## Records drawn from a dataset
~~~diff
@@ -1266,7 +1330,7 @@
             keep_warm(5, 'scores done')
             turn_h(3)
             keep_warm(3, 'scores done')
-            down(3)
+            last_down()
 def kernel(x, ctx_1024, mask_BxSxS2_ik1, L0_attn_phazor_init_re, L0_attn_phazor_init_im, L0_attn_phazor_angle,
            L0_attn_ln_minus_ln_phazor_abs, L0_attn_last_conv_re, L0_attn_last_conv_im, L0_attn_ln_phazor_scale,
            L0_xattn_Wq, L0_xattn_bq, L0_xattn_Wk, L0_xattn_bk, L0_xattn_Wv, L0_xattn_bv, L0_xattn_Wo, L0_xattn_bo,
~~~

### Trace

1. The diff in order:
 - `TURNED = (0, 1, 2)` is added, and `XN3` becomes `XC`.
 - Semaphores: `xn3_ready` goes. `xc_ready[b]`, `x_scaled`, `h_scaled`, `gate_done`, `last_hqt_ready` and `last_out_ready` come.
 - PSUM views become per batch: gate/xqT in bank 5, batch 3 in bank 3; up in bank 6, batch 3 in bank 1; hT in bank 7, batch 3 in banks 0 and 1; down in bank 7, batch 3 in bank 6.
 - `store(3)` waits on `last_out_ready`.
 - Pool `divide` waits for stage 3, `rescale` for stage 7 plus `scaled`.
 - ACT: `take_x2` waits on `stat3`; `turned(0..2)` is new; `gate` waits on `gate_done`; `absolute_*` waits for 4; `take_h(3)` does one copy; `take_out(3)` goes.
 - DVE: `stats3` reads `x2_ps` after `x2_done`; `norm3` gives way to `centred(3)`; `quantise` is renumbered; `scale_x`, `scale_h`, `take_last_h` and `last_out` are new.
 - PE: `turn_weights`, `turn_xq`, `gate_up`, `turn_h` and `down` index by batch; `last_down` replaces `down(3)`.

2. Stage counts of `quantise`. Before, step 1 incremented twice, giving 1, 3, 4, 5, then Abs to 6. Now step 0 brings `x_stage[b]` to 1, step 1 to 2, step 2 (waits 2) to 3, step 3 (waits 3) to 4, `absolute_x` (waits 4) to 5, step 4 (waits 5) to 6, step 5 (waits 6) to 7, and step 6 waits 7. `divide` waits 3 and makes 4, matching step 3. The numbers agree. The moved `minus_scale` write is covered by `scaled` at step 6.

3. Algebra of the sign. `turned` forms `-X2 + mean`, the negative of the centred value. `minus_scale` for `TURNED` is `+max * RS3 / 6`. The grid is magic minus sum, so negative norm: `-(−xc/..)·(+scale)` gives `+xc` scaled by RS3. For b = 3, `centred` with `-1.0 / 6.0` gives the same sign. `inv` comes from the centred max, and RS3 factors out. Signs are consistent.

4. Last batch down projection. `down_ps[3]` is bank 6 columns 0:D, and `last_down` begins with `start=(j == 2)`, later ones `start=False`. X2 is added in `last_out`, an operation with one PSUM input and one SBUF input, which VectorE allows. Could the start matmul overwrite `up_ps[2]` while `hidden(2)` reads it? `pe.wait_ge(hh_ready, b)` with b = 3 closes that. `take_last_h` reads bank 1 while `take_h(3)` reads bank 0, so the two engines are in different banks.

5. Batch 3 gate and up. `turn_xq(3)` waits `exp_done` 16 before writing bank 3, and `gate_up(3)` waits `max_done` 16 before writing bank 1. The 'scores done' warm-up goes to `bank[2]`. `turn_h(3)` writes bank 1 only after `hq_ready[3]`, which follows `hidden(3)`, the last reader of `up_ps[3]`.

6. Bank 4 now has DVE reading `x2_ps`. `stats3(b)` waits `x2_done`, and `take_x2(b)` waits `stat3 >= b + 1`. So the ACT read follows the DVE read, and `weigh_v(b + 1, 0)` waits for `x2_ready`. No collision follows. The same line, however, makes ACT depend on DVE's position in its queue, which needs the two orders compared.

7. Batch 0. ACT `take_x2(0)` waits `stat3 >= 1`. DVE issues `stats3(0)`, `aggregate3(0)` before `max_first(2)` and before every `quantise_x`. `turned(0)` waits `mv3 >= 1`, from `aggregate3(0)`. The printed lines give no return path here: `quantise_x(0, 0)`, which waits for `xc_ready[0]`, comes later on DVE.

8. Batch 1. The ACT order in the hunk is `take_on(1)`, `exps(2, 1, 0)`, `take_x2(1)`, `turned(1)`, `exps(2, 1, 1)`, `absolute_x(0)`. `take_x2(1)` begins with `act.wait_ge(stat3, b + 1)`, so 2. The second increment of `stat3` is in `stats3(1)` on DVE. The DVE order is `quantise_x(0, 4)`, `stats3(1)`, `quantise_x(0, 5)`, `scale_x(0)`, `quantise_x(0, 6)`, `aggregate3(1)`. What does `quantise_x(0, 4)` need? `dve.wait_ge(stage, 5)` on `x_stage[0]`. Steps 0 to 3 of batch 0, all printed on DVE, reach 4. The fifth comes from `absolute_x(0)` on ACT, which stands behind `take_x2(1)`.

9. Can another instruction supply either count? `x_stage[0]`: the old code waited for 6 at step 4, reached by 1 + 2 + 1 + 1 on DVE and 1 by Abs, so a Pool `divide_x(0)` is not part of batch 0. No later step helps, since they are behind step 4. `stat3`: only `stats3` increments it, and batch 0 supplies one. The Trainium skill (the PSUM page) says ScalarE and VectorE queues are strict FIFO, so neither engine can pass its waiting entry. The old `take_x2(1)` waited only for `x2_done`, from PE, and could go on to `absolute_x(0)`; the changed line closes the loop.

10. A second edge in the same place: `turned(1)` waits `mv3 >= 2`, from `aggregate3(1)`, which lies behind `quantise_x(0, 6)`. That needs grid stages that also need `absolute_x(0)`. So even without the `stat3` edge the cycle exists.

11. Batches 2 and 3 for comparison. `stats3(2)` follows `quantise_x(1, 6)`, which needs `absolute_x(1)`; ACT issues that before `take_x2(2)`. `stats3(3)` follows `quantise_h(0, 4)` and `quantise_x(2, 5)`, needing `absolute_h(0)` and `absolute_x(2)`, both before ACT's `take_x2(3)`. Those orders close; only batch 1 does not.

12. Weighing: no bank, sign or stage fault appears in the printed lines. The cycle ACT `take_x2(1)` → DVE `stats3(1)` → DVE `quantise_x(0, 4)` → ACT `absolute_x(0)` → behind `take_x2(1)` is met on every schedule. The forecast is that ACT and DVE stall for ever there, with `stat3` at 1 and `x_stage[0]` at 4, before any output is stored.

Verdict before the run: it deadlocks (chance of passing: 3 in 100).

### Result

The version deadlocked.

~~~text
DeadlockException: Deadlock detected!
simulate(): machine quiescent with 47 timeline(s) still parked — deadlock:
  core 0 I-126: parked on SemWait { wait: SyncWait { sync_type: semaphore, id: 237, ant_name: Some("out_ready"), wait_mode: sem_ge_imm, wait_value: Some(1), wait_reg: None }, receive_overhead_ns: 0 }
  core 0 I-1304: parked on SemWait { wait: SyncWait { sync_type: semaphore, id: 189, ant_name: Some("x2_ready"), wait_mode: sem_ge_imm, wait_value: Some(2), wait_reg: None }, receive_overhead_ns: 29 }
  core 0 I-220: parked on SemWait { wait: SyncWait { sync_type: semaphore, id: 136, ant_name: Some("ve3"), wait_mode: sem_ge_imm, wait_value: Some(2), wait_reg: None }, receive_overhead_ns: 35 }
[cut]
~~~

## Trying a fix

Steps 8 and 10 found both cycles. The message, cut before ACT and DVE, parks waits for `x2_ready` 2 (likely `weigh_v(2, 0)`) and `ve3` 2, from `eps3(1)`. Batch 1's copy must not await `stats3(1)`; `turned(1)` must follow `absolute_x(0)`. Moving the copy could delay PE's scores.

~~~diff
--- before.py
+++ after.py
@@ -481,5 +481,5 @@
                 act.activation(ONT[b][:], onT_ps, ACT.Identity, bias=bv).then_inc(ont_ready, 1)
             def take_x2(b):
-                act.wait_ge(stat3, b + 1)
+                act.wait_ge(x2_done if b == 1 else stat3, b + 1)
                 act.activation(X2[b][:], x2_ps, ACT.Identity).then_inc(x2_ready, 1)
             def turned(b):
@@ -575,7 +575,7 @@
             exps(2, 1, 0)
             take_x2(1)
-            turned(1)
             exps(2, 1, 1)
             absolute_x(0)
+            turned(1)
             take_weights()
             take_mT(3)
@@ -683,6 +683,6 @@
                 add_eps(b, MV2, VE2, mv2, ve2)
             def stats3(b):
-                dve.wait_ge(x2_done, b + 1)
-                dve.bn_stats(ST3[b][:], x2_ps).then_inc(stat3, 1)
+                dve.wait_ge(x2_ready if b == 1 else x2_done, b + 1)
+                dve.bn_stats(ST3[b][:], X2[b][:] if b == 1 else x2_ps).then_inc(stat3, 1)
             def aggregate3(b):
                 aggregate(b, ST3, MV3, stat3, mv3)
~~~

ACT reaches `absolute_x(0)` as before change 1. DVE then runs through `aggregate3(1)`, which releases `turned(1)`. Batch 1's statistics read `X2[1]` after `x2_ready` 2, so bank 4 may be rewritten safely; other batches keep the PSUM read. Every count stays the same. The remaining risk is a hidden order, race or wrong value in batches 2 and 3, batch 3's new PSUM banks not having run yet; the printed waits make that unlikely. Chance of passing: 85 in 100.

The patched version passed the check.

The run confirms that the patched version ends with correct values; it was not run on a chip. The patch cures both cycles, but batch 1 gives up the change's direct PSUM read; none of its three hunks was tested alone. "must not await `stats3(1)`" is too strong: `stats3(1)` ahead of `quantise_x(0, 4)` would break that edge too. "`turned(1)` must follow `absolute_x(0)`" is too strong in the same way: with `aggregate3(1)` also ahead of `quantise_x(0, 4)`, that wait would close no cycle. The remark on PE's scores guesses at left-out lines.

## What the exercise asks
The answer should consist solely of the lines from the first line above through the one with "index by batch;", both included, repeated exactly.

## Finished exercise
~~~diff
@@ -1266,7 +1330,7 @@
             keep_warm(5, 'scores done')
             turn_h(3)
             keep_warm(3, 'scores done')
-            down(3)
+            last_down()
 def kernel(x, ctx_1024, mask_BxSxS2_ik1, L0_attn_phazor_init_re, L0_attn_phazor_init_im, L0_attn_phazor_angle,
            L0_attn_ln_minus_ln_phazor_abs, L0_attn_last_conv_re, L0_attn_last_conv_im, L0_attn_ln_phazor_scale,
            L0_xattn_Wq, L0_xattn_bq, L0_xattn_Wk, L0_xattn_bk, L0_xattn_Wv, L0_xattn_bv, L0_xattn_Wo, L0_xattn_bo,
~~~

### Trace

1. The diff in order:
 - `TURNED = (0, 1, 2)` is added, and `XN3` becomes `XC`.
 - Semaphores: `xn3_ready` goes. `xc_ready[b]`, `x_scaled`, `h_scaled`, `gate_done`, `last_hqt_ready` and `last_out_ready` come.
 - PSUM views become per batch: gate/xqT in bank 5, batch 3 in bank 3; up in bank 6, batch 3 in bank 1; hT in bank 7, batch 3 in banks 0 and 1; down in bank 7, batch 3 in bank 6.
 - `store(3)` waits on `last_out_ready`.
 - Pool `divide` waits for stage 3, `rescale` for stage 7 plus `scaled`.
 - ACT: `take_x2` waits on `stat3`; `turned(0..2)` is new; `gate` waits on `gate_done`; `absolute_*` waits for 4; `take_h(3)` does one copy; `take_out(3)` goes.
 - DVE: `stats3` reads `x2_ps` after `x2_done`; `norm3` gives way to `centred(3)`; `quantise` is renumbered; `scale_x`, `scale_h`, `take_last_h` and `last_out` are new.
 - PE: `turn_weights`, `turn_xq`, `gate_up`, `turn_h` and `down` index by batch; `last_down` replaces `down(3)`.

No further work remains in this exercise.